Everything felt connected due to the closeness of it all. You definitely felt like you were stranded on an island – away from civilisation.
The weather wasn’t spectacular when we visited the Isle of Barra. It was that windy our tent was ruined and we had to sleep in the car. Albeit this, we got up early and explored the island and saw the beauty in alright conditions. Barra airport was interesting due to how the plane landed on the smooth beach – a bucket list experience I’d love to do! Kisimul castle was also fascinating and something I’d love to see more off if I ever return.
Barra isn’t my favourite island in the Outer Hebrides but I’m glad I’ve been. Feeling that cramped environment was different from any other island, however, I preferred the wide open landscapes. Barra is definitely worth the visit but it wouldn’t do you weeks of staying put. Add this as your 1st destination on your Island Hopping adventure – getting the ferry from Oban to Castlebay. Moving up north will increase the beauty you desire.
Isle of Vatersay
If you go to the Isle of Barra then the Isle of Vatersay is certainly an island you should check out!

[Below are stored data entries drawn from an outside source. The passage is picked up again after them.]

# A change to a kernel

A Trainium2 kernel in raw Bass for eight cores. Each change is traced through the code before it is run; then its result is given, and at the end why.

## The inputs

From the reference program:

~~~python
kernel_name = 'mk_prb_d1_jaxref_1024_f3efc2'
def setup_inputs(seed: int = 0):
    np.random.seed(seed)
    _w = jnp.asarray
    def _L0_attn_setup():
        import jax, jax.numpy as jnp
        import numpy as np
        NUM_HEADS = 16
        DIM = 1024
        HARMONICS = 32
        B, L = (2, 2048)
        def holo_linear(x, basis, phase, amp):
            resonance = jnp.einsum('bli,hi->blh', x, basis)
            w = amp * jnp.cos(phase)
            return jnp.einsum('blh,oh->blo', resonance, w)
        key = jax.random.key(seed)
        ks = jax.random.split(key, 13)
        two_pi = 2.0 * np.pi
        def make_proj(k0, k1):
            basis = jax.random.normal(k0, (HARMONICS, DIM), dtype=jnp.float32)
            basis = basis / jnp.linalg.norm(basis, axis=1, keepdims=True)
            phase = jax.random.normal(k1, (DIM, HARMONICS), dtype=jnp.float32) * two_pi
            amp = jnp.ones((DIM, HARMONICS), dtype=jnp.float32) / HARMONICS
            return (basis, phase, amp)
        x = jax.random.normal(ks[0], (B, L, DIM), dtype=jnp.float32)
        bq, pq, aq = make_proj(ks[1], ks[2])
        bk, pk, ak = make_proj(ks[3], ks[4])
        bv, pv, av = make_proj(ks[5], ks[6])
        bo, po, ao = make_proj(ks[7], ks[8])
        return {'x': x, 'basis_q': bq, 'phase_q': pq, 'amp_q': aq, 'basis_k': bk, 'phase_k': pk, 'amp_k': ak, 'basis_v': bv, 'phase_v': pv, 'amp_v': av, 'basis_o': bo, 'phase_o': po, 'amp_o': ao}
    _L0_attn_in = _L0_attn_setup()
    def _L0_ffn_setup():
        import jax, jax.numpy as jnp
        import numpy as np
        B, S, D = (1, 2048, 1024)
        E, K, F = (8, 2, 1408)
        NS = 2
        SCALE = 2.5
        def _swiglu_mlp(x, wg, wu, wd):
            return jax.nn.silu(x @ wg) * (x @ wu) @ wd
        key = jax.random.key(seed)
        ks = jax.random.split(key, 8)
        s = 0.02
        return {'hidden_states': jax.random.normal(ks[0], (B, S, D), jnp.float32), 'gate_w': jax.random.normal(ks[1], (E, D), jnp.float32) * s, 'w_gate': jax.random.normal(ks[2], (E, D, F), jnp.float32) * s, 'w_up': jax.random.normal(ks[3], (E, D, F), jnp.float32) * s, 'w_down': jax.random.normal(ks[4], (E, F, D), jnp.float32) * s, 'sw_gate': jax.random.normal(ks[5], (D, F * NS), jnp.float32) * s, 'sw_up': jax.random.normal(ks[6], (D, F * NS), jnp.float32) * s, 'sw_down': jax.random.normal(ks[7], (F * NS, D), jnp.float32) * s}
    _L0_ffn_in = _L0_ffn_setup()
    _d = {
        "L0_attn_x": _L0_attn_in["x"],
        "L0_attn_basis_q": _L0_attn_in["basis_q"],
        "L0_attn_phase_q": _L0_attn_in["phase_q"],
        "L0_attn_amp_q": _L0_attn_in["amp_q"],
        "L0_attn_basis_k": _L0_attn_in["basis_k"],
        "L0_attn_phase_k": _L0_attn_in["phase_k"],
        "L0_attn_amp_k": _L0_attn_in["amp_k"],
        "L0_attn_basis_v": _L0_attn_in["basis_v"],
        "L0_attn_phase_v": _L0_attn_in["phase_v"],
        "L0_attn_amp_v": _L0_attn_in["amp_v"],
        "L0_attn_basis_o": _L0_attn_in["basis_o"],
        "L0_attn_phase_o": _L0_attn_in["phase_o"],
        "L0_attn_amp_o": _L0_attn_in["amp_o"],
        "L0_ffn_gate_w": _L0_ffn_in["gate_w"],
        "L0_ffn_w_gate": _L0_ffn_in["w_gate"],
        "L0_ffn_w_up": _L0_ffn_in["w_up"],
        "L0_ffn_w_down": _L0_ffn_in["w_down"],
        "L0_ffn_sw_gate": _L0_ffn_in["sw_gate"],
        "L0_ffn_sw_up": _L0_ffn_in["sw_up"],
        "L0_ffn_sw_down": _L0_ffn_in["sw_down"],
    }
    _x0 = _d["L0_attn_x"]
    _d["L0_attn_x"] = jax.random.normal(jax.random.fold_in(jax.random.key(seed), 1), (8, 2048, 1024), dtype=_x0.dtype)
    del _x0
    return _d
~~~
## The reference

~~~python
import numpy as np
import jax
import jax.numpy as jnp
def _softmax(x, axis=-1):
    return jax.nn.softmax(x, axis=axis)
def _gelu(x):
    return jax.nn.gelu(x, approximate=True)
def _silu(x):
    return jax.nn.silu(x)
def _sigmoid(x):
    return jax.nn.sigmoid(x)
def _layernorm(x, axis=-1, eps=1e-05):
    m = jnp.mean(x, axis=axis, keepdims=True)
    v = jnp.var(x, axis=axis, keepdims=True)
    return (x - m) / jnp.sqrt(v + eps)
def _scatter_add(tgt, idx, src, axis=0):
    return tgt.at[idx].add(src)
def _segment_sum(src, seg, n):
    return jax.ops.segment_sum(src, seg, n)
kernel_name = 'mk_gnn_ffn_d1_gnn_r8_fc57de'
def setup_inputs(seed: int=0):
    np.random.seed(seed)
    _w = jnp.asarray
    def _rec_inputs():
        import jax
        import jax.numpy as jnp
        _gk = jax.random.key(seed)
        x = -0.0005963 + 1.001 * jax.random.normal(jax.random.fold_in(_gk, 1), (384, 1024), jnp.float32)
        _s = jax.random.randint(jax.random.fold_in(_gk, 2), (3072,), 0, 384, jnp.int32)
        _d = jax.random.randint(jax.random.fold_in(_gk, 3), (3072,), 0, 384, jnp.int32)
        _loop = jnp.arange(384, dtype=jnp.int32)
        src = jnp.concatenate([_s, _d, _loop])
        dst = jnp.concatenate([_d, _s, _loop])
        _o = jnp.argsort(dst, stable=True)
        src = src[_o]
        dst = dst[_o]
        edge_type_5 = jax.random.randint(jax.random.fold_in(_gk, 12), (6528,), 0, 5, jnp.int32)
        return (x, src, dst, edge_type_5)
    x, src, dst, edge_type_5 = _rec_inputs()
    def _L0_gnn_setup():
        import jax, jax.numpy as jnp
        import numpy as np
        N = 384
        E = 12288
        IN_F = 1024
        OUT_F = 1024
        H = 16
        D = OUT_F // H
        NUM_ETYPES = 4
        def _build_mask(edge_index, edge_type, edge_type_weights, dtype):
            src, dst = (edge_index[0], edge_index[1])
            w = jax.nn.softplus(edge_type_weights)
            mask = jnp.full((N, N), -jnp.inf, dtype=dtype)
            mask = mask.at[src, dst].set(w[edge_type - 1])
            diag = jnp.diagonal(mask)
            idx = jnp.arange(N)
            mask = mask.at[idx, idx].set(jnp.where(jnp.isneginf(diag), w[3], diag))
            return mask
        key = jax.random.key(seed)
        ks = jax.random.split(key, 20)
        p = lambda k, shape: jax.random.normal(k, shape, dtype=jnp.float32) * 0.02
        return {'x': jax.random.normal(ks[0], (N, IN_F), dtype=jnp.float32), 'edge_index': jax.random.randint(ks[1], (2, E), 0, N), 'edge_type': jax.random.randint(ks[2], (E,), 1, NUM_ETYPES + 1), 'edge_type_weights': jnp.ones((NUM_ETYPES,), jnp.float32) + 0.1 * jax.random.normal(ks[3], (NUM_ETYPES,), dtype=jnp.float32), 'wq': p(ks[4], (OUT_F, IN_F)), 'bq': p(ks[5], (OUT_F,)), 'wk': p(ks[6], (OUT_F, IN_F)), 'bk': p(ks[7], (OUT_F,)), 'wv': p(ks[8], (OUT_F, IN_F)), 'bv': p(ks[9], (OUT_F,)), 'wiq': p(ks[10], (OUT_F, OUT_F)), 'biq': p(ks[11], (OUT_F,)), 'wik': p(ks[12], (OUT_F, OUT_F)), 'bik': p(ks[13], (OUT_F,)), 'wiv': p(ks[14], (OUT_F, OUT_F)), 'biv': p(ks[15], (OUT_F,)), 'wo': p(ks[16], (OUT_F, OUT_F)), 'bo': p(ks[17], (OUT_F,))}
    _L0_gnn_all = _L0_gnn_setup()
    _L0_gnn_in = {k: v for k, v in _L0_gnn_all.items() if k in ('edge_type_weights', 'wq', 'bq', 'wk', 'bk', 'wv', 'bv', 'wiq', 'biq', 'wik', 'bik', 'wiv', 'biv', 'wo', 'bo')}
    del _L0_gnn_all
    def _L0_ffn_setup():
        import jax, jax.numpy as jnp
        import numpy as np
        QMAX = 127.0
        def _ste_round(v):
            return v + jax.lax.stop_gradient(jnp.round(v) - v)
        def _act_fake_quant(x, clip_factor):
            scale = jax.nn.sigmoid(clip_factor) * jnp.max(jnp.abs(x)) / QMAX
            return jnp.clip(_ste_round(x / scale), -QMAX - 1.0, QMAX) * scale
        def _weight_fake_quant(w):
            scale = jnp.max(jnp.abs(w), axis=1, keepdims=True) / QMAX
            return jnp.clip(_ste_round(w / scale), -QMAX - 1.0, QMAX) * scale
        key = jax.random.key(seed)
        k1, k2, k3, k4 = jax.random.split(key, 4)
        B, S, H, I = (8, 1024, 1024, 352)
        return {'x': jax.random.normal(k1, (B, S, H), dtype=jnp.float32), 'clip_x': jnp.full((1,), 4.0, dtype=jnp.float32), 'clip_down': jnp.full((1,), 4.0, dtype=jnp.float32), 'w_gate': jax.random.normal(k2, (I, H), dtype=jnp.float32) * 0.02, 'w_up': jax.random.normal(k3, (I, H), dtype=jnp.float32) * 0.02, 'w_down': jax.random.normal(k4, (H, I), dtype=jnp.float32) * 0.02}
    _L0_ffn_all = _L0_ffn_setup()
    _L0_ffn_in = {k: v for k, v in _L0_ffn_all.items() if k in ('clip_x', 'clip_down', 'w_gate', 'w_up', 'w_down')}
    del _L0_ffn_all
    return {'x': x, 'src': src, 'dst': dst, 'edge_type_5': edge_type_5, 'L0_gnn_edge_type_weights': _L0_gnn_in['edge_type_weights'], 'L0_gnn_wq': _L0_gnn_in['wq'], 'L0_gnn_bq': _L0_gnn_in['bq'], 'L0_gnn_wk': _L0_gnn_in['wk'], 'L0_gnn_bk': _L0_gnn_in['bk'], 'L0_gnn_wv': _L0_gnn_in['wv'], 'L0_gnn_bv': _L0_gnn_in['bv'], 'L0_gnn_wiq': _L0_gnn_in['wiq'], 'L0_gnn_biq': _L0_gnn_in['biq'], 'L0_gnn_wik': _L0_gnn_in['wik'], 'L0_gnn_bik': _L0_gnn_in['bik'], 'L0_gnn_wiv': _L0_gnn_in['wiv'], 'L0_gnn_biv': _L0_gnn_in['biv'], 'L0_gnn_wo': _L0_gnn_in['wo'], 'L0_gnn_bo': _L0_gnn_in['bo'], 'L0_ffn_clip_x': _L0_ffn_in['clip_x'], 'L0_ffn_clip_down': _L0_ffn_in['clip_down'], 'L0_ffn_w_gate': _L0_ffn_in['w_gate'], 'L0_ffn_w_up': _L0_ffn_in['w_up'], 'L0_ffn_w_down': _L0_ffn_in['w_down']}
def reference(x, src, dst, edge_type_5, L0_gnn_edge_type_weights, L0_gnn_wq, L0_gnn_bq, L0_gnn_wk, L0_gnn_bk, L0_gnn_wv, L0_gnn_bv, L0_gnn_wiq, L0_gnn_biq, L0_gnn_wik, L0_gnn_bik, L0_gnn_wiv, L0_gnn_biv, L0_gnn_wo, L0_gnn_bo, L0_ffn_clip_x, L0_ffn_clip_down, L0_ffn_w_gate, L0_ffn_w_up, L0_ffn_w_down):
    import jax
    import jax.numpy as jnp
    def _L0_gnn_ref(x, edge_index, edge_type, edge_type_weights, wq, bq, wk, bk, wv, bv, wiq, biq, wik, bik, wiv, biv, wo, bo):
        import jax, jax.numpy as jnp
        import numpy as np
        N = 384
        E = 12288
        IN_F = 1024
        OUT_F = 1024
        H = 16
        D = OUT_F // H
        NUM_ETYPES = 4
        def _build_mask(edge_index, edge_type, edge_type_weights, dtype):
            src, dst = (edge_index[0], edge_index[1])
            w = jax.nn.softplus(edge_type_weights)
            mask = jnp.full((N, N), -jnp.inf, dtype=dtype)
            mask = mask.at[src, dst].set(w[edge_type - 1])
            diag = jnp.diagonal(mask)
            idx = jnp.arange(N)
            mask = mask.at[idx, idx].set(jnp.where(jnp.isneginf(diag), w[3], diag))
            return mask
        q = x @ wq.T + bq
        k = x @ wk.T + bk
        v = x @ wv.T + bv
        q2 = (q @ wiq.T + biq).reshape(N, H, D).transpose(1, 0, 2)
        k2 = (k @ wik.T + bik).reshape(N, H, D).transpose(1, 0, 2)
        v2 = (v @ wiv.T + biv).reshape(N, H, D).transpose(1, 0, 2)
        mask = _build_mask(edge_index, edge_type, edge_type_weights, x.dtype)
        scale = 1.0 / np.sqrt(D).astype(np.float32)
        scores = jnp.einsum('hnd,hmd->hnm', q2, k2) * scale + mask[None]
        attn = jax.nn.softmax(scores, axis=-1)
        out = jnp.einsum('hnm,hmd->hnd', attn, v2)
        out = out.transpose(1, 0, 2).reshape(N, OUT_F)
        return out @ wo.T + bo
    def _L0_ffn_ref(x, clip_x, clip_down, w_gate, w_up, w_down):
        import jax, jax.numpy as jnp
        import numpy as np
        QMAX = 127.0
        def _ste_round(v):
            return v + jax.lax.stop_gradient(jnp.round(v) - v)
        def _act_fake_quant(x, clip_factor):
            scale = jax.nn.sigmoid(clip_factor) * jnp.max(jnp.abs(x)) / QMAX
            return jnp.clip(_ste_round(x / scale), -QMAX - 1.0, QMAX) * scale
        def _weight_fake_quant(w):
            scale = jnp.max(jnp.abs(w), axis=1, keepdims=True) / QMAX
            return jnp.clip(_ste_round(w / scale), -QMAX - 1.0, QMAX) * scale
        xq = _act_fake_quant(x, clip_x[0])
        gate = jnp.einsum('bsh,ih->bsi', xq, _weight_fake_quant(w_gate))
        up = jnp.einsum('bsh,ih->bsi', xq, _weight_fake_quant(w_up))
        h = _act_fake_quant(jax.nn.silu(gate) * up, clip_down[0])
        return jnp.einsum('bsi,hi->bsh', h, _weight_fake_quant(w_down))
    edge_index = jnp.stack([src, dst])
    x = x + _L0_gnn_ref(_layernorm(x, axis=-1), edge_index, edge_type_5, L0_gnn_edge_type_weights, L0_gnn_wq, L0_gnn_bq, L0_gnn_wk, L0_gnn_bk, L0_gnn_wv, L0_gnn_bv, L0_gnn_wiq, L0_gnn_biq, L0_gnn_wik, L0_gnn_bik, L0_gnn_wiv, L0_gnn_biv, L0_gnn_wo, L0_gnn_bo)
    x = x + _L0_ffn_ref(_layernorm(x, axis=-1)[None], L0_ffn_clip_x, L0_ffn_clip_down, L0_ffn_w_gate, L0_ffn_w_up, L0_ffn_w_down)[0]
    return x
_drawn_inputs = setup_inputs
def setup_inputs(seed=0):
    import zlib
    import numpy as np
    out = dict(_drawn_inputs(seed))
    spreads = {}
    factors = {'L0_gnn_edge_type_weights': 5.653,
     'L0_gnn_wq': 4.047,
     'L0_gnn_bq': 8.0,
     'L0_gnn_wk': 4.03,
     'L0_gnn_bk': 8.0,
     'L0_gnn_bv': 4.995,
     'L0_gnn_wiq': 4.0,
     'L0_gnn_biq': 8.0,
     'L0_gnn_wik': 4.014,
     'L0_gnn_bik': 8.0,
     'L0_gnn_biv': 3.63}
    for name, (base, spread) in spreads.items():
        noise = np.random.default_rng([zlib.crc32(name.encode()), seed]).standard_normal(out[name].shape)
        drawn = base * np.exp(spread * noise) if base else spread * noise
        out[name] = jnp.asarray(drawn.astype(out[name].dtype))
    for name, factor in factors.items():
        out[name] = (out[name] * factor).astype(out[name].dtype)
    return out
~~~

Vatersay is the southernmost island in the Hebrides and is attached to Barra by causeway.
This island has some stunning beaches and is where the picturesque gate is located. If you are lucky you may spot the cows chilling on the beach!
A traumatising experience is visiting the plane rubble on the island. This plane crashed taking WW2 soldiers home which is truly tragic! You may feel empty while walking around the abandoned parts of steel but something you should commemorate when at Vatersay.
I enjoyed my time at Vatersay and glad I got to see it with my own eyes.
Isle of Eriskay
If you are a history-lover then the Isle of Eriskay is one for you!
Travelling up from Barra by ferry on the way to the Uist islands will take you to the ancient isle. This island is famous for being where Bonnie Prince Charlie 1st stepped foot on Scottish soil.
When I was there I roamed around the neighbourhood, glancing at the war graves and letting the wind hit me in the face. An interesting island that we should be grateful for the causeway connecting it to South Uist.
Isle of South Uist
We were lucky enough to be booked into the Polochar inn on the Isle of South Uist. Due to rearrangements, we were struggling to find accommodation not fully-booked so before going to the Outer Hebrides, think again if you are camping. The weather is unpredictable and the warmth of a BnB sounds better than the patter of rain on a tent.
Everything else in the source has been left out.